Insights into the mechanism of oxidation of dihydroorotate to orotate catalysed by human class 2 dihydroorotate dehydrogenase: a QM/MM free energy study

Abstract

The dihydroorotate dehydrogenase (DHOD) enzyme catalyzes the unique redox reaction in the de novo pyrimidine biosynthesis pathway. In this reaction, the oxidation of dihydroorotate (DHO) to orotate (OA) and reduction of the flavin mononucleotide (FMN) cofactor is catalysed by DHOD. The class 2 DHOD, to which the human enzyme belongs, was experimentally shown to follow a stepwise mechanism but the data did not allow the determination of the order of bond-breaking in a stepwise oxidation of DHO. The goal of this study is to understand the reaction mechanism at the molecular level of class 2 DHOD, which may aid in the design of inhibitors that selectively impact the activity of only certain members of the enzyme family. In this paper, the catalytic mechanism of oxidation of DHO to OA in human DHOD was studied using a hybrid Quantum Mechanical/Molecular Mechanical (QM/MM) approach and Molecular Dynamics (MD) simulations.
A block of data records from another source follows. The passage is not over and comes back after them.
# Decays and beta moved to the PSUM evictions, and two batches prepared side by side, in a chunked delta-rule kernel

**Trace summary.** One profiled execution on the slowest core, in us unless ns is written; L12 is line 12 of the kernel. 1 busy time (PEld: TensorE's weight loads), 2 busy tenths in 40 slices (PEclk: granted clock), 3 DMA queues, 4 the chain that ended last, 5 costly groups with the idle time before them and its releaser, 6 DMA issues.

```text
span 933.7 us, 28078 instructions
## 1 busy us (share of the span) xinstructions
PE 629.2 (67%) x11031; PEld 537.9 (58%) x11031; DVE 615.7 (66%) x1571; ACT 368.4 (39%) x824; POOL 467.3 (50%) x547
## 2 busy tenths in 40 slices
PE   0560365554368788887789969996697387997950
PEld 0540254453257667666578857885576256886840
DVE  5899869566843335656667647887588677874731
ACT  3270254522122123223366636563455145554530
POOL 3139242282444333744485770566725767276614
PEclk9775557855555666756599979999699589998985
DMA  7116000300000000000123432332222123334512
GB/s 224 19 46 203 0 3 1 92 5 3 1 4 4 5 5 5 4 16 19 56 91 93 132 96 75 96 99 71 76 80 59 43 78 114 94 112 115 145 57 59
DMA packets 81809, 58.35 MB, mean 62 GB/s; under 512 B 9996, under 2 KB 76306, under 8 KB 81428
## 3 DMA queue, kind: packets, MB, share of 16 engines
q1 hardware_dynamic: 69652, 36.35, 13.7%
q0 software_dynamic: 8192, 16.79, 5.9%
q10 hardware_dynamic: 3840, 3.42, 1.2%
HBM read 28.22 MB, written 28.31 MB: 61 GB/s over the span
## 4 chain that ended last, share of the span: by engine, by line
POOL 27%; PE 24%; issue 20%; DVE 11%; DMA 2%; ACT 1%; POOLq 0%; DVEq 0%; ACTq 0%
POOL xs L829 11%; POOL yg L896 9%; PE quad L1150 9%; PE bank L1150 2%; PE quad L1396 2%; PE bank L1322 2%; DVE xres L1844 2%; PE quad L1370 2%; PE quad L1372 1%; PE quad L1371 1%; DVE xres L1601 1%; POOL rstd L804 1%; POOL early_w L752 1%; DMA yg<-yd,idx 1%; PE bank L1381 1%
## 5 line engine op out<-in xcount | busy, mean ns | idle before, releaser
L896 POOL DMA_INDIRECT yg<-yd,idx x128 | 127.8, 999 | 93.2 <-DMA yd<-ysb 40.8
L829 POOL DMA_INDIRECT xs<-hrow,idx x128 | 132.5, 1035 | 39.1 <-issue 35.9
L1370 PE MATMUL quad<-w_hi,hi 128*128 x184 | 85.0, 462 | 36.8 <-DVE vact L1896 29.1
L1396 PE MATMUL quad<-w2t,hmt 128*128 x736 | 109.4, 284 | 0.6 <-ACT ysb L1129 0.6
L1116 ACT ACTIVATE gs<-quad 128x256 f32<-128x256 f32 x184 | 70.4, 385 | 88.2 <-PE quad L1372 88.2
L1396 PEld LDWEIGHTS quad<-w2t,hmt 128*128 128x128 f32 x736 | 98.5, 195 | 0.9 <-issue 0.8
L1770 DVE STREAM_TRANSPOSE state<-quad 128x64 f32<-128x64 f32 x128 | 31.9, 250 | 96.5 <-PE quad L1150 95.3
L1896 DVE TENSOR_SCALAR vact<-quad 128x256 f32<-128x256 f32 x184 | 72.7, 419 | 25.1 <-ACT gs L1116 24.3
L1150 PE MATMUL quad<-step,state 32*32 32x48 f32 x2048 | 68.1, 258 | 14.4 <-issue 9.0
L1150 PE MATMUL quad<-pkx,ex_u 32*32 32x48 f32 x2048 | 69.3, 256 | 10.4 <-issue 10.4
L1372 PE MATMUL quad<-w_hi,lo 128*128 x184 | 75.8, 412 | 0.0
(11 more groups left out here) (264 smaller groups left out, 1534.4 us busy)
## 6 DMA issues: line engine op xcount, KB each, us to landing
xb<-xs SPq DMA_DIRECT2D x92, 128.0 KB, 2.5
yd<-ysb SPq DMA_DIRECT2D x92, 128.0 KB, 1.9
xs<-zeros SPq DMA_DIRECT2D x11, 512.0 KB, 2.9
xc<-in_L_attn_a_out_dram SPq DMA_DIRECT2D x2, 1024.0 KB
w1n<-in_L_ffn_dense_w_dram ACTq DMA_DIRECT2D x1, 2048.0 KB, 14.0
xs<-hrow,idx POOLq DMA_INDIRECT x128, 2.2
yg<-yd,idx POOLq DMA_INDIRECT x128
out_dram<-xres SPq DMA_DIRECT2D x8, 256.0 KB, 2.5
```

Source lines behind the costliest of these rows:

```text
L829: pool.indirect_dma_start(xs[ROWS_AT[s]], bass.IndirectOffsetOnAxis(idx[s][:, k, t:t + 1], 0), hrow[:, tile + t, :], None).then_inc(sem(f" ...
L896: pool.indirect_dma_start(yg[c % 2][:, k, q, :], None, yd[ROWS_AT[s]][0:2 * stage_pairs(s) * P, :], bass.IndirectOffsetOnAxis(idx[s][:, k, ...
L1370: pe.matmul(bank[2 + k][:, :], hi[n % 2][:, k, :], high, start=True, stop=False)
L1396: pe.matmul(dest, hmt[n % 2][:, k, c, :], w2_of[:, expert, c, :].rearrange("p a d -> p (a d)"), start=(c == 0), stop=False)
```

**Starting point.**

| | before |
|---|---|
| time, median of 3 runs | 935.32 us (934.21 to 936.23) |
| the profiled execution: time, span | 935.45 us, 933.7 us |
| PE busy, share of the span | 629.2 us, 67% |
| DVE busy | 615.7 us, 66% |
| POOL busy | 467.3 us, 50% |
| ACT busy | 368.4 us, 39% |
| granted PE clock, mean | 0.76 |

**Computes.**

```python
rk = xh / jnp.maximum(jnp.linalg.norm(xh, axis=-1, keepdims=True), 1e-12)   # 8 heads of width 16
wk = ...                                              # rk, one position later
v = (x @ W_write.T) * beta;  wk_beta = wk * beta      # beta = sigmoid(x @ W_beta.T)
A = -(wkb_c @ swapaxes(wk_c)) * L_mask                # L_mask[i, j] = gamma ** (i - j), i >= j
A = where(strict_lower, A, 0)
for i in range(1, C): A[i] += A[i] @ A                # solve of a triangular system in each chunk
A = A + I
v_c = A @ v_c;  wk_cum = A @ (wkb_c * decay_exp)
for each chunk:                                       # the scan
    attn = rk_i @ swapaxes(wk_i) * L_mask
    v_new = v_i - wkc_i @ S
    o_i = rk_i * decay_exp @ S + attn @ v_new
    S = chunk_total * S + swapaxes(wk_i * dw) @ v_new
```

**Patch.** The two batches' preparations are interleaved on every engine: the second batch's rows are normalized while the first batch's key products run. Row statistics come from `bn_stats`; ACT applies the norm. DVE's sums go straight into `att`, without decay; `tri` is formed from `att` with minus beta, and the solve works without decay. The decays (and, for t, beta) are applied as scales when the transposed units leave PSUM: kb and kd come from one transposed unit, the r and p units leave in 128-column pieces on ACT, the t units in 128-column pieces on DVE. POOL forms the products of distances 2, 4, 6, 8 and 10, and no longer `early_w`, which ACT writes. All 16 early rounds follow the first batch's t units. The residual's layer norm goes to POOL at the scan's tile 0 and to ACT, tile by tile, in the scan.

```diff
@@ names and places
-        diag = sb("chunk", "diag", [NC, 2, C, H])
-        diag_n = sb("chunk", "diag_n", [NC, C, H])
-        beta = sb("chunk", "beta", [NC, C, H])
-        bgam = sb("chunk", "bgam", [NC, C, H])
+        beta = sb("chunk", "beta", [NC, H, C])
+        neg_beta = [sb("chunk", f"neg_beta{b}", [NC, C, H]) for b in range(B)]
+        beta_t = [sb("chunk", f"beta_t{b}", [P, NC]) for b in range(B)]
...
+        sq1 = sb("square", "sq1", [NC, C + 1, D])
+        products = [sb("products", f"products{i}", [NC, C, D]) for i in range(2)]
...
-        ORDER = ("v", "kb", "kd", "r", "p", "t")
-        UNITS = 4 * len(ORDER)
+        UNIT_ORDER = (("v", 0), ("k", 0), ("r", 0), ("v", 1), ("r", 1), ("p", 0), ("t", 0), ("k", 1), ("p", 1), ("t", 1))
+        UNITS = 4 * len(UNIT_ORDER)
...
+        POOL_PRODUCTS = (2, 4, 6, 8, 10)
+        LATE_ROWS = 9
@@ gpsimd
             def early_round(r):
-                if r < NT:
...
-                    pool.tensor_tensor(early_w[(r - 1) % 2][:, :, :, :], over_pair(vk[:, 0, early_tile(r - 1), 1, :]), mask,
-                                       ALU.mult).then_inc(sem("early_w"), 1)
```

The free energy barriers calculated reveal that the mechanism in human DHOD occurs via a stepwise reaction pathway. In the first step, a proton is abstracted from the C₅ of DHO to the deprotonated Ser215 side chain. Whereas, in the second step, the transfer of the hydride or hydride equivalent from the C₆ of DHO to the N₅ of FMN, where free energy barrier calculated by the DFT/MM level is 10.84 kcal mol⁻¹. Finally, a residual decomposition analysis was carried out in order to elucidate the influence of the catalytic region residues during DHO oxidation.